Во тьме послышался топот лошадей. Саидка и Митя, громко переговариваясь, подошли к костру. Саидка сел рядом с прадедом, и они заговорили по-своему. А Митя так и замер стоя. Это было так неожиданно — железнодорожник здесь, будто с ливнем с неба свалился.
— Ну, погуляли? — спросил Волхов у Мити.
— Какое гулянье, — ответил за Митю отец. — День работают, ночь табун пасут. Хлеба у нас кругом.
— Да-а, — неопределенно сказал Волхов и всем телом ощутил простор и мощь земли, облаченной во тьму. А на могучей земле должны быть могучие работники. А эти, у звездочки-костра, — засыхающие корни да жидкие побеги. И нет ствола. — Сенокос-то удается?
— Удается, — устало махнула рукой Полина. — До белых мух, может, накосим. Да хлебов две тыщи гектаров убирать, да дворы ладить. — Она подправила костер — искры жгутом закружились вверху, смешивались со звездами, гасли. Вздохнула, подперла щеку рукой, продолжала раздумчиво: — Все на что-то надеемся: вот проснусь завтра, и все изменится, легче станет. А надежда правдашняя сбудется, когда они возрастут, — кивнула на ребятишек. «Надежда» сидела тихая, без баловства, терпеливо ждала ужин.
— Тихо у нас теперь, — как бы оправдывалась Полина. — А бывало, в таку пору песняка задавать учнут, пляску. Далеко по степи голоса уносились: работала и гуляла силушка. Осиротела степь теперь.
Вскрикнула перепелка, где-то далеко заржал жеребенок. И тишина. Да такая, что кажется, слышишь свою душу. Волхов представил, как один за другим затихали навсегда голоса той «силушки».

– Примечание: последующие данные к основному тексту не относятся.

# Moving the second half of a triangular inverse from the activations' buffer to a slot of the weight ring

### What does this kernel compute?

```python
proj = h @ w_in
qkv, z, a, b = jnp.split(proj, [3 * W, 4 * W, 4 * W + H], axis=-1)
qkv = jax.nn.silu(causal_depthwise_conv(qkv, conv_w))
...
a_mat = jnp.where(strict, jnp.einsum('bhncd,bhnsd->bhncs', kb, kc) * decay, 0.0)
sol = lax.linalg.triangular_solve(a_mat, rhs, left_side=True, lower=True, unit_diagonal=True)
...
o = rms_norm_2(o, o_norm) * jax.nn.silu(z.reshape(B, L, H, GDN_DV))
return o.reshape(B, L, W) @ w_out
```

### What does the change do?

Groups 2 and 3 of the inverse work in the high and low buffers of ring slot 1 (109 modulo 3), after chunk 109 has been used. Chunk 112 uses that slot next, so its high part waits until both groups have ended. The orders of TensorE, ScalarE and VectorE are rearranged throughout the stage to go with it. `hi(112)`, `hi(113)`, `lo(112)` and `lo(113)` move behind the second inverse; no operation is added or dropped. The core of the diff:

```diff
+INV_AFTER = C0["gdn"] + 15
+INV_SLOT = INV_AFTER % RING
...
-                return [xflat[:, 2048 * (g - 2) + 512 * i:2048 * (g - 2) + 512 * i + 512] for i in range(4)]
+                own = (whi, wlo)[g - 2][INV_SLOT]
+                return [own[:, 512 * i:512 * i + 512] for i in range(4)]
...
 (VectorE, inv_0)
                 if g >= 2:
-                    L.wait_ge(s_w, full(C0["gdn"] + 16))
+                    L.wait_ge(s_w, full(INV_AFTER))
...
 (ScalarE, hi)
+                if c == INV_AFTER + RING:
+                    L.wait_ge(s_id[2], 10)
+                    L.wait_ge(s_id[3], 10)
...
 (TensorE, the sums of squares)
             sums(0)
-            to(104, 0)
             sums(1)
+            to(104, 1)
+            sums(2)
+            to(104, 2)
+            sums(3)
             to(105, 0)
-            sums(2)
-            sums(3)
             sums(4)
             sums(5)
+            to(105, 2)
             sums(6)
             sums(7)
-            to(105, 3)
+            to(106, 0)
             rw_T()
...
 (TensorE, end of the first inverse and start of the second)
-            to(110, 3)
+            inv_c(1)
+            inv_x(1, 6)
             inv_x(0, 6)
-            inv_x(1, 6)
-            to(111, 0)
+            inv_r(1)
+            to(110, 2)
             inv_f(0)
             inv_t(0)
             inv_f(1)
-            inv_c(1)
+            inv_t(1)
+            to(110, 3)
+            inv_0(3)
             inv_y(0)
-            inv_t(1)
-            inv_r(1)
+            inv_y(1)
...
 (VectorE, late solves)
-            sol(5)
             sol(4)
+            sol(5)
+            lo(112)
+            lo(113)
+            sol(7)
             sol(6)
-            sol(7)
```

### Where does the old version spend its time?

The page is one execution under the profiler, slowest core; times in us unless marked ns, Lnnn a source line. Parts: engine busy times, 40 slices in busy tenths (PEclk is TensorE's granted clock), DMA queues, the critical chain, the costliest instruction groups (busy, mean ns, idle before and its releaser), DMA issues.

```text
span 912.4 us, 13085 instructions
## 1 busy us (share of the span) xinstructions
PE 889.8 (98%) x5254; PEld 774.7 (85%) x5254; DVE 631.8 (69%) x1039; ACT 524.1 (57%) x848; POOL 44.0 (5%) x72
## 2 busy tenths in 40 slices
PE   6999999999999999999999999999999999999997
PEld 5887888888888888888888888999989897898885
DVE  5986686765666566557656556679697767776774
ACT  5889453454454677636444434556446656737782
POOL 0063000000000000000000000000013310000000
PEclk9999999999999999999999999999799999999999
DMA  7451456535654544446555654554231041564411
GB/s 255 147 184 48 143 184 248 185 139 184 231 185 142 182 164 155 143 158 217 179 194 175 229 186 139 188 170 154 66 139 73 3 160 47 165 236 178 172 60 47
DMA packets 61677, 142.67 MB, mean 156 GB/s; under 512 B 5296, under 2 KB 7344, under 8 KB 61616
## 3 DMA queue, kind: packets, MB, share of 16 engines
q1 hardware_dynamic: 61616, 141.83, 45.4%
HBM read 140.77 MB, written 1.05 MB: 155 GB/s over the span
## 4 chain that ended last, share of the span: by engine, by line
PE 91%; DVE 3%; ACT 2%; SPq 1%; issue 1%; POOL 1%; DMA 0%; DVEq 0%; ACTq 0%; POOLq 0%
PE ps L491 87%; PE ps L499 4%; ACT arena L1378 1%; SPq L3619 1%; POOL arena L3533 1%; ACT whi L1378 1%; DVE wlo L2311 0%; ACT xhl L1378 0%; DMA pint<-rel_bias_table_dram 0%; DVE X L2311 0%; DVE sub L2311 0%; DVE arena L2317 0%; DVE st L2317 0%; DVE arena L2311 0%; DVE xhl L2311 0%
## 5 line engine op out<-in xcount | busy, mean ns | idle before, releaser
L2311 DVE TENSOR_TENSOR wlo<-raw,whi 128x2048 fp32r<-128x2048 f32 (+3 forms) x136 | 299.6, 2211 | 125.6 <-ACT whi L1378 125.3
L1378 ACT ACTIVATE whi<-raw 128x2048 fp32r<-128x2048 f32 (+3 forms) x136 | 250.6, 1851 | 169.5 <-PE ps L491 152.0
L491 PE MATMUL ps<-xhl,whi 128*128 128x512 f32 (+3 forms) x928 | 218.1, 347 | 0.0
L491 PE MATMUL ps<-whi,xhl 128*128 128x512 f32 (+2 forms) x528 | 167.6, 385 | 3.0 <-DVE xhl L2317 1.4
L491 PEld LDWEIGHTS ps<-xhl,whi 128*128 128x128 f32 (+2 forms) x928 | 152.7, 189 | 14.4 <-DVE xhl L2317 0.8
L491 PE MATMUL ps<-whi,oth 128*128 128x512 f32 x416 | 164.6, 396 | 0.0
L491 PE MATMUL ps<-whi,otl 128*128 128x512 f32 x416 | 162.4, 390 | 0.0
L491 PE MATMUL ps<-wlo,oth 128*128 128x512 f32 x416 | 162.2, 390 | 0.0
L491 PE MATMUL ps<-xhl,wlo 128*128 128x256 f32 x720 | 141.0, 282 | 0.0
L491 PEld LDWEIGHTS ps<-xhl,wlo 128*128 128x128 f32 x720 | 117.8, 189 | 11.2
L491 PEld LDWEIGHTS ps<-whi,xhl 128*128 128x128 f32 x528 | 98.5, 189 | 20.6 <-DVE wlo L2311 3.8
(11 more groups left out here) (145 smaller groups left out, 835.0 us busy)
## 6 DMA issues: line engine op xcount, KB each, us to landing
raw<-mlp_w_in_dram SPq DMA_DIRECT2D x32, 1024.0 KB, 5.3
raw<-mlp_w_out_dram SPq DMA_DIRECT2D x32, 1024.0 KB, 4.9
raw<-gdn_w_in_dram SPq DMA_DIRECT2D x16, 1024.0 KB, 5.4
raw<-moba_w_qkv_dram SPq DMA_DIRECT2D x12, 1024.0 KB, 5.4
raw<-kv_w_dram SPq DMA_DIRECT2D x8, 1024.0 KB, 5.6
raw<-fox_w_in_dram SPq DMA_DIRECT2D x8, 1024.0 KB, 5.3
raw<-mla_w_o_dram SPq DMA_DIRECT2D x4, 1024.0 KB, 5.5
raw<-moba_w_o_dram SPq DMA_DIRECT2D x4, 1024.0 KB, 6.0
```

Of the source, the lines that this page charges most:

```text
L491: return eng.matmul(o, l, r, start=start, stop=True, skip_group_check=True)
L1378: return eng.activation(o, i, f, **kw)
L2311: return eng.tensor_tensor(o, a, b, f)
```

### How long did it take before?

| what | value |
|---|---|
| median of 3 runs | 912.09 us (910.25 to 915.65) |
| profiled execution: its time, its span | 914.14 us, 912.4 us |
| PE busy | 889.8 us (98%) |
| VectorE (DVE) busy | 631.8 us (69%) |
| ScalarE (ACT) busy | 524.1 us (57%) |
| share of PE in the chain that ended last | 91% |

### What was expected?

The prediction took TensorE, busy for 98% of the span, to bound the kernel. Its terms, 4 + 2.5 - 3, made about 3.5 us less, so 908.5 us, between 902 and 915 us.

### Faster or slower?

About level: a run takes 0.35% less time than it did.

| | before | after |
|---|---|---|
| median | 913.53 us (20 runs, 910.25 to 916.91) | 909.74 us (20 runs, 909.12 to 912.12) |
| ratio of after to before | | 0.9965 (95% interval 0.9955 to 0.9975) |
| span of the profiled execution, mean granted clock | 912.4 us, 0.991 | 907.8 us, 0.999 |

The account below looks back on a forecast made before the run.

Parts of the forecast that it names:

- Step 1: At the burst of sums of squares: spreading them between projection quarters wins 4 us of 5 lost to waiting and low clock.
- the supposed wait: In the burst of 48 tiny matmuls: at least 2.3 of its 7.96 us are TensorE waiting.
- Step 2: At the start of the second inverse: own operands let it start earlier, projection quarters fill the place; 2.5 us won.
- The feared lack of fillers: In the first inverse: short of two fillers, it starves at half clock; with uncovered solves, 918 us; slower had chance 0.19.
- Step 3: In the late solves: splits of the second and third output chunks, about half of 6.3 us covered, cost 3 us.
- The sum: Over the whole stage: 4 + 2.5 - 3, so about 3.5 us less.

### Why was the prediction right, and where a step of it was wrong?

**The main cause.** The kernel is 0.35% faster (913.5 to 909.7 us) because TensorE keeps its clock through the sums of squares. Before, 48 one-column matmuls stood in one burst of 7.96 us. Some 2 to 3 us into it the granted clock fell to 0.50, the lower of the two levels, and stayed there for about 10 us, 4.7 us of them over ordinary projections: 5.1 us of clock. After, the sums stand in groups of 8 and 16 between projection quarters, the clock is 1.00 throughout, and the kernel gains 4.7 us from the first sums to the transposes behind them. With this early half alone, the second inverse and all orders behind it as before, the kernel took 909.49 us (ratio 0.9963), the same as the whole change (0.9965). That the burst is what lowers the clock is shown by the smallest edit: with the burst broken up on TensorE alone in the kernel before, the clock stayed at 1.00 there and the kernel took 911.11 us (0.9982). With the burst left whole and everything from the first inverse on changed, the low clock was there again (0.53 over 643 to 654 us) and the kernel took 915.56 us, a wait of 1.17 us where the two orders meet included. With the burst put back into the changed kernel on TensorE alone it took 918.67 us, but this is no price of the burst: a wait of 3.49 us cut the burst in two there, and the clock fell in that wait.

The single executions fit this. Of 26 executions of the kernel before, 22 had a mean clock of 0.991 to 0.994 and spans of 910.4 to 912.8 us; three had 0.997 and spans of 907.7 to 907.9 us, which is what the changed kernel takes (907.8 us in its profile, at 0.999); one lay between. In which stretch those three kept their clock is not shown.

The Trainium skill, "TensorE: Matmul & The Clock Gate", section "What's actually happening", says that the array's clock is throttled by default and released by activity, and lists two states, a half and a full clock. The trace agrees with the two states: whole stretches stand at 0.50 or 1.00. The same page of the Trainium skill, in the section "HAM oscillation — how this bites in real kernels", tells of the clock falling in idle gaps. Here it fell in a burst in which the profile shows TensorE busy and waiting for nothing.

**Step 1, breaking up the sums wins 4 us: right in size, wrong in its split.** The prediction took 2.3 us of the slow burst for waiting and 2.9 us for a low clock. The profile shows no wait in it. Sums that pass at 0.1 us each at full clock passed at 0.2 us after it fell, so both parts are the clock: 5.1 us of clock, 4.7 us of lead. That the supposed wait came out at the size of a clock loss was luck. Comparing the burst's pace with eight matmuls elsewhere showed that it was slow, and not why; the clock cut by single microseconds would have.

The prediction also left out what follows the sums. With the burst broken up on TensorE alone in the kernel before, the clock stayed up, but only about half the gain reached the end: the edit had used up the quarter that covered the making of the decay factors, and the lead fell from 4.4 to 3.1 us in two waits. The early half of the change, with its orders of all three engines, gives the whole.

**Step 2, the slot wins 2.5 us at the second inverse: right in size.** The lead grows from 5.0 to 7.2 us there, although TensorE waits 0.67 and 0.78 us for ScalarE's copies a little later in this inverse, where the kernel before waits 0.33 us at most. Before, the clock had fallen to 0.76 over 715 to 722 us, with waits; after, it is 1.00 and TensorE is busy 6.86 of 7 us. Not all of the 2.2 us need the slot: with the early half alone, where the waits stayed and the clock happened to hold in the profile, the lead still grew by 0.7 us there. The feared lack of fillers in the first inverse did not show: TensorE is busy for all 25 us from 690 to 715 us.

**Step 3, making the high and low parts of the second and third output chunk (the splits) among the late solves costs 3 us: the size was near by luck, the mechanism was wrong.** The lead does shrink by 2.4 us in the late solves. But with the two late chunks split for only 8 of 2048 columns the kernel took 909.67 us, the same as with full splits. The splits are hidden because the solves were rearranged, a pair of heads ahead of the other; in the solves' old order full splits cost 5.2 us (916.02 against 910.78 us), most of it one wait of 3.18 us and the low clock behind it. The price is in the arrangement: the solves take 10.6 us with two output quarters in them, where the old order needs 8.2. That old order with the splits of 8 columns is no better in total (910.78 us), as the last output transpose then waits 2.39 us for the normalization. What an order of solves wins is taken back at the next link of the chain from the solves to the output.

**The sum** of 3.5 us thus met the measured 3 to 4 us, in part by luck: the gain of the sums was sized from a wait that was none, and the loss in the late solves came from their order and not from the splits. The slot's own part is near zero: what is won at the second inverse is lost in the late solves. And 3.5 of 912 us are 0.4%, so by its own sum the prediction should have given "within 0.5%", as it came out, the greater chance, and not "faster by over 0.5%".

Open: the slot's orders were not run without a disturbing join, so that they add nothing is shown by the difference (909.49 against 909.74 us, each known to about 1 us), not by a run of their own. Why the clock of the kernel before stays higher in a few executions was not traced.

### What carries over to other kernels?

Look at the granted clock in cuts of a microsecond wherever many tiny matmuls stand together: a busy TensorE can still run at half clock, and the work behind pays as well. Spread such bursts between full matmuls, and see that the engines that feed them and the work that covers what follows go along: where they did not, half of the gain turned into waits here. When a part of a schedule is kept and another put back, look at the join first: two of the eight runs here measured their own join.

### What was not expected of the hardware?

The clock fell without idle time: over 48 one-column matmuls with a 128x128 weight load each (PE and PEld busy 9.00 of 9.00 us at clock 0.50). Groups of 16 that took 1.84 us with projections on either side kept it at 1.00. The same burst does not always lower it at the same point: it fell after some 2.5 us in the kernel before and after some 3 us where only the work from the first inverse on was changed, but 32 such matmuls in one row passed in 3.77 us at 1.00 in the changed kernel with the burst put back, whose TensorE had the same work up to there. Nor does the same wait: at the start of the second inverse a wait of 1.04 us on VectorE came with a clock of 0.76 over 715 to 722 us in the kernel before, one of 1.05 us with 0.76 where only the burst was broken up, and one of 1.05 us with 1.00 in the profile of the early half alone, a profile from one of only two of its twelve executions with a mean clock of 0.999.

«Вот, вот, — думал он, — нам нужны рабочие. И поехал в деревню набирать. И наберем, если прыткость проявить. В войну для деревни брони не было — все отдала. И теперь незащищенная. Нашли бездонный кладезь».
И досада росла к себе, и неприязнь.
— Нет, не зря, — подумал он вслух.
— Что не зря? — вывел из раздумья Митин отец.
— Не зря они смолкли. И степь не осиротела. Правда, парнишка? — обратился Волхов к Мите.
— Это верно: жизнь не лошадь — арканом не удержишь. Она хоть что своротит, — соглашались люди.
А Митя почувствовал, что краснеет. Он понимал: на него намекают, как на будущее этой земли. Но, увидев железнодорожника, опять затосковал. Не хотелось огорчать людей, но слабость может погубить. Мите казалось, что разговор о тяжести жизни для того велся, чтобы оковать его, Митю, цепями совести и оставить здесь на всю жизнь. Теперь хотелось протестовать, идти наперекор всем в жалостливой злобе.
— А я уеду, — сказал отчаянно. И потому, что все обратили внимание на него, но никто не возражал ему, взвинтился. — Нашли хозяина степи с четырьмя классами. Что я, дикарь-кочевник? Уеду, и все.
— Бог с тобой, Митя, да кто ж тебя держит? — с укором сказала Полина. — Или не для вас, детей наших, живем? Не такое выдюжили и еще выдюжим. Вой и человек не для баловства, поди, к нам. Езжай с ним.